Chapter 14, Problem 14.30P

a)

Interpretation Introduction

Interpretation:

The value of $\Delta H{°}_{\text{rxn}}$ for following reaction has to be determined. Also, whether reaction is endothermic or exothermic has to be identified.

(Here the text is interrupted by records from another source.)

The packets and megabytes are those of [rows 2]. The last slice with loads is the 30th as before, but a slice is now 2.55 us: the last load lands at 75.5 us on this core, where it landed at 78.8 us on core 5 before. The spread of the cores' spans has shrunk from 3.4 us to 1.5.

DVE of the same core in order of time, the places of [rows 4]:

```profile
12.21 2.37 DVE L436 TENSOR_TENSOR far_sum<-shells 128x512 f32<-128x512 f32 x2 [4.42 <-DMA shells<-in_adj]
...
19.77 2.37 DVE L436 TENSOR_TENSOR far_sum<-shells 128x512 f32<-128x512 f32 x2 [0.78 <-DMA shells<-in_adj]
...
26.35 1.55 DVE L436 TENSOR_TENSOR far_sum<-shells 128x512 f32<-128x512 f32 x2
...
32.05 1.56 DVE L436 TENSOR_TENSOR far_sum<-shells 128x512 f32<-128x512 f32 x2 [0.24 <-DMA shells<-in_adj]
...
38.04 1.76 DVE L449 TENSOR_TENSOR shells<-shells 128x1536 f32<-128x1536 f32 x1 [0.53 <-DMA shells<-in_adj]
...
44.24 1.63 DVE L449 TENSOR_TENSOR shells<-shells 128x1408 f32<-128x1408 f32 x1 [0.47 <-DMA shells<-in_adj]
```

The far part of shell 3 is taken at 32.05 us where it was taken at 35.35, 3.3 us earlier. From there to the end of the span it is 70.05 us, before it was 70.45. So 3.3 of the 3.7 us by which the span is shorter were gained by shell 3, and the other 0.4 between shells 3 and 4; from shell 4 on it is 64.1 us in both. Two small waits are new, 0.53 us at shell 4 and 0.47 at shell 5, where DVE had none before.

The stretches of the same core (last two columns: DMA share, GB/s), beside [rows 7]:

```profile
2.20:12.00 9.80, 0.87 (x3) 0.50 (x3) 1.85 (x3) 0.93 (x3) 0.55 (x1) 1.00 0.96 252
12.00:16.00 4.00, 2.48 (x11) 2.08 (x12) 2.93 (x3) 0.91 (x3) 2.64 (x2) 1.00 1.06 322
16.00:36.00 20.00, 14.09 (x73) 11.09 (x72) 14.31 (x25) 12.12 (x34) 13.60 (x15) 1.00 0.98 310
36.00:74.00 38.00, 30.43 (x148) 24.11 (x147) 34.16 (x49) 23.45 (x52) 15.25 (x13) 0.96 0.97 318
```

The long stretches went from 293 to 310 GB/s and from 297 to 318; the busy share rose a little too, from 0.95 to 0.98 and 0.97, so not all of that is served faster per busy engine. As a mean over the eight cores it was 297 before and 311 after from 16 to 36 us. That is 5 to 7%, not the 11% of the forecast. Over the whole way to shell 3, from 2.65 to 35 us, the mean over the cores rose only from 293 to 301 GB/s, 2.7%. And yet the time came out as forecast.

  $2{\text{H}}_{\text{2}}{\text{O}}_{\text{2}}\left(l\right)\to 2{\text{H}}_{\text{2}}\text{O}\left(l\right)+{\text{O}}_2\left(g\right)$

Concept Introduction:

Thermodynamics is a study of energy transfers that can be done by either heat or work. The energy transferred through work involves force. When work is positive then system gains energy while when work is negative then system loses energy. Heat is not a state function and therefore change in enthalpy of reaction $\left(\Delta H{°}_{\text{rxn}}\right)$ has been introduced. The expression to calculate $\Delta H{°}_{\text{rxn}}$ is as follows:

  $\Delta H_{\text{rxn}}=H_{\text{prod}}-H_{\text{react}}$

The useful property of $\Delta H{°}_{\text{rxn}}$ is that it is an additive property.

Answer to Problem 14.30P

The value of $\Delta H{°}_{\text{rxn}}$ for given reaction is $-196{\text{ kJ·mol}}^{\text{–1}}$ and it is exothermic reaction.

Explanation of Solution

Given chemical equation is as follows:

  $2{\text{H}}_{\text{2}}{\text{O}}_{\text{2}}\left(l\right)\to 2{\text{H}}_{\text{2}}\text{O}\left(l\right)+{\text{O}}_2\left(g\right)$        (1)

The expression of $\Delta H{°}_{\text{rxn}}$ for chemical equation (1) is as follows:

  $\Delta H{°}_{\text{rxn}}=\left[\left(2\right)\Delta H{°}_{\text{f}}\left({\text{H}}_{\text{2}}\text{O}\right)+\left(1\right)\Delta H{°}_{\text{f}}\left({\text{O}}_2\right)\right]-\left[\left(2\right)\Delta H{°}_{\text{f}}\left({\text{H}}_{\text{2}}{\text{O}}_{\text{2}}\right)\right]$        (2)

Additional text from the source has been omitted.